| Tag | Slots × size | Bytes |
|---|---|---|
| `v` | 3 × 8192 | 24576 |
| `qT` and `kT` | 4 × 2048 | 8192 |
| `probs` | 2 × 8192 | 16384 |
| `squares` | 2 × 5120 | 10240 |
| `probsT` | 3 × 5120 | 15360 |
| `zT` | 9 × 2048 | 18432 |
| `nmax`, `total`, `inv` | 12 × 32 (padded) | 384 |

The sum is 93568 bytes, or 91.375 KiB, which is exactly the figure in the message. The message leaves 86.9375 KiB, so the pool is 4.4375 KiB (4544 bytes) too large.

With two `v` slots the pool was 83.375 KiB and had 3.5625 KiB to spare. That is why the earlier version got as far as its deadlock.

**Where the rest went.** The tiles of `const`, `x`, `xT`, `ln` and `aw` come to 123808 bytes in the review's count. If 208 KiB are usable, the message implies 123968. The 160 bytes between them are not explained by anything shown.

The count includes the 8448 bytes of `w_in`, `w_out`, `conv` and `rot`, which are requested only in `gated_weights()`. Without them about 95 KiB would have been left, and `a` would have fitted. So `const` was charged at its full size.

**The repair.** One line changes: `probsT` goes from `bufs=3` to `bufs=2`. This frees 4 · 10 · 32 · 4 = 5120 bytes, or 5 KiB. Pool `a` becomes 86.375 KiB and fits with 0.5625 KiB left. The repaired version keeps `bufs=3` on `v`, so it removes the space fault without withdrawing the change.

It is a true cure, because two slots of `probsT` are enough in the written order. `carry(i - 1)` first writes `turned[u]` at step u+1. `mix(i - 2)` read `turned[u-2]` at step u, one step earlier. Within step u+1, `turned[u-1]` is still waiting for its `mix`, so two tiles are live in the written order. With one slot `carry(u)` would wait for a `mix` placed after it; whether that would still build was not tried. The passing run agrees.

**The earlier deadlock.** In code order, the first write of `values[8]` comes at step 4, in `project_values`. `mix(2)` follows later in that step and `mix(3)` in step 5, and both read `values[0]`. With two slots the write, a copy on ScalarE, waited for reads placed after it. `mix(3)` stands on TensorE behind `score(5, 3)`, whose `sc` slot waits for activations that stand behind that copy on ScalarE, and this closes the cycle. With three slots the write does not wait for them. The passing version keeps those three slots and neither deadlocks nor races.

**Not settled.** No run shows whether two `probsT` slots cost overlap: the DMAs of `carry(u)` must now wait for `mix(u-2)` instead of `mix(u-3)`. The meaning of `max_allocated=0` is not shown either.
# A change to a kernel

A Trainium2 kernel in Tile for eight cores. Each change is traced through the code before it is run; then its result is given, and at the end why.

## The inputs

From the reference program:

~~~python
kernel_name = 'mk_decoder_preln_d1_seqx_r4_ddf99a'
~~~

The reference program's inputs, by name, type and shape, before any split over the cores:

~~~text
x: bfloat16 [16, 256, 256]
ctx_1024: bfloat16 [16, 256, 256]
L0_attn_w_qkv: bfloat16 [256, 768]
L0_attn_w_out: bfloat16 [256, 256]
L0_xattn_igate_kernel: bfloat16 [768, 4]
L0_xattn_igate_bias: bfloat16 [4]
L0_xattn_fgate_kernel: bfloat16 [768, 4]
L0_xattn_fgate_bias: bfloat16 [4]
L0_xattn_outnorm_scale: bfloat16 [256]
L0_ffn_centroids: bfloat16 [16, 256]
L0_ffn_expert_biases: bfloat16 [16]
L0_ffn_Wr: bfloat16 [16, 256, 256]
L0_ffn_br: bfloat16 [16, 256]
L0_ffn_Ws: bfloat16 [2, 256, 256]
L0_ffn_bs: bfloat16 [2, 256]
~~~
###
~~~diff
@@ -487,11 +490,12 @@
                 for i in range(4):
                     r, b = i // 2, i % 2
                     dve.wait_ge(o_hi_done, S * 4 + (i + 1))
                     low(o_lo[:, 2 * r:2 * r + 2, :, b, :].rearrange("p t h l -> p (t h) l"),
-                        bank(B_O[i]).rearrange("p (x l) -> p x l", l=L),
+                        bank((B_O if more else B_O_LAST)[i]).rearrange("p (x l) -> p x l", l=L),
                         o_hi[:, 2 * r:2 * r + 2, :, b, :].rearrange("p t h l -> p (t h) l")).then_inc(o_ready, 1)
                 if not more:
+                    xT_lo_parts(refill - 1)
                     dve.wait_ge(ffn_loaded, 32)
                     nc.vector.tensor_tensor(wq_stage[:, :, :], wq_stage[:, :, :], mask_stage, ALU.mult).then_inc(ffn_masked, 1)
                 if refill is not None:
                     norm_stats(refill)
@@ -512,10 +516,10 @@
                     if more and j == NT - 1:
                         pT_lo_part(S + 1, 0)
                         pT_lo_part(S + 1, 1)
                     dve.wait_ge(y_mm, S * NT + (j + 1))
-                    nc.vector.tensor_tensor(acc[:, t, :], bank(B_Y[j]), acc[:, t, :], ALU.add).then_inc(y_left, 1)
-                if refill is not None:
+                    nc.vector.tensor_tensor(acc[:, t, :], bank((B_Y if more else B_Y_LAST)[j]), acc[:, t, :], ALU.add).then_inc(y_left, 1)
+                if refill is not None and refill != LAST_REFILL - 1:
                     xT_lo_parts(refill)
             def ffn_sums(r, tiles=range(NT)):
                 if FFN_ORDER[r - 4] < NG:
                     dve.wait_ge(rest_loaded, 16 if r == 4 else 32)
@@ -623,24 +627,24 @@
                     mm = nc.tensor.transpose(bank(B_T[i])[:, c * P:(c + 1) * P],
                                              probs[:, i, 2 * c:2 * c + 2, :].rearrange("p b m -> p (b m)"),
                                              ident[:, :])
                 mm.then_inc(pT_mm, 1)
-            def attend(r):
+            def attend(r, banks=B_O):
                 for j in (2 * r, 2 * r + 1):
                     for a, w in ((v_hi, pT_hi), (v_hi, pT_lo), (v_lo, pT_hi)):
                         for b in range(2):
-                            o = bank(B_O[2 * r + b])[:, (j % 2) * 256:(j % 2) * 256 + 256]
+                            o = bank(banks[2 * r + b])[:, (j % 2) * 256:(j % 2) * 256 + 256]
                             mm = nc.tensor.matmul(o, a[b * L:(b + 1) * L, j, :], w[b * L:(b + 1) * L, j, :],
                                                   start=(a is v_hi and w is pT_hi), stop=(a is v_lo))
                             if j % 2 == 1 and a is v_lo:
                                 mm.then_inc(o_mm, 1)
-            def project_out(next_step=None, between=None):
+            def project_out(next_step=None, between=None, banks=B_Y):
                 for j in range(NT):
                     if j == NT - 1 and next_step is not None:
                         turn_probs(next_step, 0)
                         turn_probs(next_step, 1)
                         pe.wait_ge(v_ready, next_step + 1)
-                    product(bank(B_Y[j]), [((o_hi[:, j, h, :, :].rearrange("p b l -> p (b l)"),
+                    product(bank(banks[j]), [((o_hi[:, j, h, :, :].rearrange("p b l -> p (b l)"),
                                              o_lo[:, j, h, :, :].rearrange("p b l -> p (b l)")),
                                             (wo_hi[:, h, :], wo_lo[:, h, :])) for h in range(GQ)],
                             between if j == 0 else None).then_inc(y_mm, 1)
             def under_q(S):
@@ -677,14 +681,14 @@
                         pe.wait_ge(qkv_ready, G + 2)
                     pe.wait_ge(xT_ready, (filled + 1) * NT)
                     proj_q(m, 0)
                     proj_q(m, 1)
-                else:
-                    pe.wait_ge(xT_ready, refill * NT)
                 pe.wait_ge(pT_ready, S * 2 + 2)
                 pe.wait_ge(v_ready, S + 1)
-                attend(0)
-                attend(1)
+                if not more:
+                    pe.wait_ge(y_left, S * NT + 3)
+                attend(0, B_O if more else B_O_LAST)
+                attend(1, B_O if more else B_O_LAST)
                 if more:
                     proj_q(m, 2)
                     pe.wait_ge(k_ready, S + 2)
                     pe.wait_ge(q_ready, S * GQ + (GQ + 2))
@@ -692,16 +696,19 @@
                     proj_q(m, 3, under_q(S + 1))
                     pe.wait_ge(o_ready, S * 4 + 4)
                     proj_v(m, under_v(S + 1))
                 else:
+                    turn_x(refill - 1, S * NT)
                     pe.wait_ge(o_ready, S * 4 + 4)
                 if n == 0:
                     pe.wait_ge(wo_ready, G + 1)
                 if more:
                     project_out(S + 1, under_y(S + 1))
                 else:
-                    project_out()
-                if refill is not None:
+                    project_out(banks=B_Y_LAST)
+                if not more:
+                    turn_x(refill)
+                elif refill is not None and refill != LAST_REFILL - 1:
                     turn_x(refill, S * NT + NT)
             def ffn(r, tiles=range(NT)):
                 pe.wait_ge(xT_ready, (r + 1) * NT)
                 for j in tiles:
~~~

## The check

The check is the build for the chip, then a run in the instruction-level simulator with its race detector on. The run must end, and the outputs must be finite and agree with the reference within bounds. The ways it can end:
###
Go through the entries above and pull out each line with "whether" in it.

» **Answer space**:
It is a true cure, because two slots of `probsT` are enough in the written order. `carry(i - 1)` first writes `turned[u]` at step u+1. `mix(i - 2)` read `turned[u-2]` at step u, one step earlier. Within step u+1, `turned[u-1]` is still waiting for its `mix`, so two tiles are live in the written order. With one slot `carry(u)` would wait for a `mix` placed after it; whether that would still build was not tried. The passing run agrees.
**Not settled.** No run shows whether two `probsT` slots cost overlap: the DMAs of `carry(u)` must now wait for `mix(u-2)` instead of `mix(u-3)`. The meaning of `max_allocated=0` is not shown either.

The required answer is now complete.